1. This is an appeal by an objector from a decision of the Subordinate Judge, First Court, Alipore, granting probate of a will alleged to have been left by one Narayan Shaw. The history of the life of the testator Narayan Shaw, which is given in the will itself and which has not been disputed before us, is that in his early boyhood he came out to Bengal for the purpose of earning money and after spending some time here and there he ultimately came to Titaghur where he was employed in one capacity or another for some time and eventually became the Sardar of coolies of some mills at that place; that by his honesty and perseverance he succeeded in enlisting the sympathy and indulgence of some of the European officials of the mills and began to obtain very pro-Stable contracts from them. He thereafter married and brought his father down to his native village, acquired some properties and settled down at Titaghur. At the time of his death, he had a fixed place of abode at Titaghur and some properties movable and immovable there and at other places. For some months before his death he was suffering from diabetes and carbuncle. The will in question is alleged to have been executed by him on the morning of 19th January 1933 and he died the next day, that is the 20th. In the will it is stated that the testator had acquired properties in his own name and also in the name of his father and that he had been enjoying and possessing all those properties. It is also stated that on account of the diseases that he was suffering from there was very little hope for his life. It is recited also that he had two sons Hari har Prosad and Tara Prosad as also his wife Patia Dassi and a daughter-in-law Dhaneswari the wife of Harihar Prosad. The existence of certain other relations was also mentioned in the will.
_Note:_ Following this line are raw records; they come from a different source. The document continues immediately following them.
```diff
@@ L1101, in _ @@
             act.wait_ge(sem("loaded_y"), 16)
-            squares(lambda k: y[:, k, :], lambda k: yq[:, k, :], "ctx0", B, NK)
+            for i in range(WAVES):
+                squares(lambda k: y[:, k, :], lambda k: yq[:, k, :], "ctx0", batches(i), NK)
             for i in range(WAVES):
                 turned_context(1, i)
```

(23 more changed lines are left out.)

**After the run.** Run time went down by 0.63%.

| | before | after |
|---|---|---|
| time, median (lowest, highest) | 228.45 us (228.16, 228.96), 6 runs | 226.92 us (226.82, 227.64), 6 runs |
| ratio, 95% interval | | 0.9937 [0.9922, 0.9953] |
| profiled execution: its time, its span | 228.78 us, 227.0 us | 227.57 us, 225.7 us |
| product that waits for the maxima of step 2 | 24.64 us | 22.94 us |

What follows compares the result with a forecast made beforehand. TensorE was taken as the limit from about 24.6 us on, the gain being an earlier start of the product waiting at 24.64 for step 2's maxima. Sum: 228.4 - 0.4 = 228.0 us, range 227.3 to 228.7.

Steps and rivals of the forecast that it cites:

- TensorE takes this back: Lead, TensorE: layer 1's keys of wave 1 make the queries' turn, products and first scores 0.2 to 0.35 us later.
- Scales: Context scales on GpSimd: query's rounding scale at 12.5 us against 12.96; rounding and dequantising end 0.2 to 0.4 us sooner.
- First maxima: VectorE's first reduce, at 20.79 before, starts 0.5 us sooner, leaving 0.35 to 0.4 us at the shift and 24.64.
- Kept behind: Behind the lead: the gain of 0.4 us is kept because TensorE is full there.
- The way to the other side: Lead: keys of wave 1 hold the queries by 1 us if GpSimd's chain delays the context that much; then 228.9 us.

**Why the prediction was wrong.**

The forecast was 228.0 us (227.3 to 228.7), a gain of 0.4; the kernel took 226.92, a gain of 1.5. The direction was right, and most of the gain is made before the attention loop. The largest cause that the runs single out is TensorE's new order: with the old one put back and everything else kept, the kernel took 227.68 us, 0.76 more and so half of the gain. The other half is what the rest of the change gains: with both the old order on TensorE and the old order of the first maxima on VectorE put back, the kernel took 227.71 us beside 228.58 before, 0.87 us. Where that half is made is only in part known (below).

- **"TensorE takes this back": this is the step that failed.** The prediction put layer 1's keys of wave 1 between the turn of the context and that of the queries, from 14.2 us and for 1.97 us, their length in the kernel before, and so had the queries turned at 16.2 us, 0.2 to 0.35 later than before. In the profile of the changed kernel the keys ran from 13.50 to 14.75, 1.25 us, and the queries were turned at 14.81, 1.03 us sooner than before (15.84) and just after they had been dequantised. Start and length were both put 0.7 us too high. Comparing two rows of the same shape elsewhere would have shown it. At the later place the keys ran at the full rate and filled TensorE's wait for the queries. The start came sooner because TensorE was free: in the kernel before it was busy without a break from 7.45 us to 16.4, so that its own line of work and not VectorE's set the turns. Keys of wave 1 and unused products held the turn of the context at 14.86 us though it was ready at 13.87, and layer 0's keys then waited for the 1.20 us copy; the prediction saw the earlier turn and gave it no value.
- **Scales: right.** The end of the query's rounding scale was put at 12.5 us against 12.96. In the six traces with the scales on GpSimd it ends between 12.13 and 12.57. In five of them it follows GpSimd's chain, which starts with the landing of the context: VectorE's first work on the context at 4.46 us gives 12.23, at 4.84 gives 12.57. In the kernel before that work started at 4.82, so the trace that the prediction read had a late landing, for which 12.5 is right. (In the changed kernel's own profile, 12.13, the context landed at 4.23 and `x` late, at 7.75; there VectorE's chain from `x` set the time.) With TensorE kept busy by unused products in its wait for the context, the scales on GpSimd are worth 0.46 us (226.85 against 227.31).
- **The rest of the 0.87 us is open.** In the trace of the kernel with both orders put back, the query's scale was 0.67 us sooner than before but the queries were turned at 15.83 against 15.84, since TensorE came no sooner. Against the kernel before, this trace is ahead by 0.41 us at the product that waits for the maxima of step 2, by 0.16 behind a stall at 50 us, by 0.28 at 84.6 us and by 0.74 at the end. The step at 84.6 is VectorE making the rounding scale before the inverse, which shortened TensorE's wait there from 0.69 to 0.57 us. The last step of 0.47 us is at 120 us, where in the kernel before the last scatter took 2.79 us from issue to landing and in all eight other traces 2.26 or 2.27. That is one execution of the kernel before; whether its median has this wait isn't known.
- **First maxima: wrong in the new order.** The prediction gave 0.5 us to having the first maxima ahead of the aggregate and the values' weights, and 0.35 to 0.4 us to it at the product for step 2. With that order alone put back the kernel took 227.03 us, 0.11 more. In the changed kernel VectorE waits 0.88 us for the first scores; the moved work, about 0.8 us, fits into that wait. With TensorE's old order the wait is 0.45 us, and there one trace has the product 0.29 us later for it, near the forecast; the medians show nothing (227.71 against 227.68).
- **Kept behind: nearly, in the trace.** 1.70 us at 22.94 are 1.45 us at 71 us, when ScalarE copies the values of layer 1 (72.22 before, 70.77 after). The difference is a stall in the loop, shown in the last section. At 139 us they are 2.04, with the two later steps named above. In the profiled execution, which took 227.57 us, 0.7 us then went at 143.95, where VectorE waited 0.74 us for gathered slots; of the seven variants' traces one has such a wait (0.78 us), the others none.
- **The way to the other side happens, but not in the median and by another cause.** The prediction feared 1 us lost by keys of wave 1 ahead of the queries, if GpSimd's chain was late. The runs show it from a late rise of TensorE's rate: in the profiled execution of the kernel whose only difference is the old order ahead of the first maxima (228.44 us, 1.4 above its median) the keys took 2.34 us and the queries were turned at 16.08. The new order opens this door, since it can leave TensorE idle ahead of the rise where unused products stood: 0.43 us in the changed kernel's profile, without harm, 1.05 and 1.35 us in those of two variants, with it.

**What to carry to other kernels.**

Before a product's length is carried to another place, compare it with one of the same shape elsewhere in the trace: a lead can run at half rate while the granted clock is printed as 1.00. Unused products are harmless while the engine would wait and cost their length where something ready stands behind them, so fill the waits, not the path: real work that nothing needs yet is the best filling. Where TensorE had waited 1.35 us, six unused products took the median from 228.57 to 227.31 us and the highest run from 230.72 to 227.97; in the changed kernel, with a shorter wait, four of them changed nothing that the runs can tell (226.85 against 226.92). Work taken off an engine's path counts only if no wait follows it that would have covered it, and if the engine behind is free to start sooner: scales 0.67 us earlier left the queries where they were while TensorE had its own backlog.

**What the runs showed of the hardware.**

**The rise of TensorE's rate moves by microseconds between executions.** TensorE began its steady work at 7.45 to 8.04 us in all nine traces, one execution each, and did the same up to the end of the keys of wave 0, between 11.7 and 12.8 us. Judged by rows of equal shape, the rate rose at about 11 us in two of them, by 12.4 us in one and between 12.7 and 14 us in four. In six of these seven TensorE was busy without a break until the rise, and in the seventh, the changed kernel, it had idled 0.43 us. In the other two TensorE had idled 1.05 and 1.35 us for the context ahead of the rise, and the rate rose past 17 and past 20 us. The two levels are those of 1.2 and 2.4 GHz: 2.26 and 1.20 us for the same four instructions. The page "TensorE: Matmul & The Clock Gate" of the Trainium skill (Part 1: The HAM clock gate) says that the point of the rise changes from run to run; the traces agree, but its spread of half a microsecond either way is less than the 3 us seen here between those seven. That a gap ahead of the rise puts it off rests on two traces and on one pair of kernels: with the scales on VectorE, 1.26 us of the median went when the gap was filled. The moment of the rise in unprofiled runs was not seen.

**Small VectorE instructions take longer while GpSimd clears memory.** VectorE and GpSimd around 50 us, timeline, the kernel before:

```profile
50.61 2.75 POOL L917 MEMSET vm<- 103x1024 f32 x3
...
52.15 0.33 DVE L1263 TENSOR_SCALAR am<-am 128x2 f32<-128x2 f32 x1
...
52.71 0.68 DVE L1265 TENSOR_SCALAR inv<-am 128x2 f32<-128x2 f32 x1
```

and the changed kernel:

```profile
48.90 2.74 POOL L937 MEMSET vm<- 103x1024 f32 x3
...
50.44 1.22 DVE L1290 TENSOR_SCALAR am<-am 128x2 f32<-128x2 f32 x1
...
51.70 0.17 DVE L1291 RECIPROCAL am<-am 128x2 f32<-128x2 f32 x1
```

As the motive for making the will, it is stated in it, that Harihar Prosad was of bad character and addicted to drinking and other vices, that he was disobedient to the testator and did not behave well with him, that he did not care for his wife and children and had already squandered away large sums of money. After this recital of motive, it is stated that the testator was not willing to give any of his properties to the said Harihar Prosad. It is then said that the younger son Tara Prosad was a minor. It is nest stated that the wife Patia Dassi and the daughter-in-law Dhaneswari, namely the wife of Harihar Prosad, were being appointed executrixes to the will.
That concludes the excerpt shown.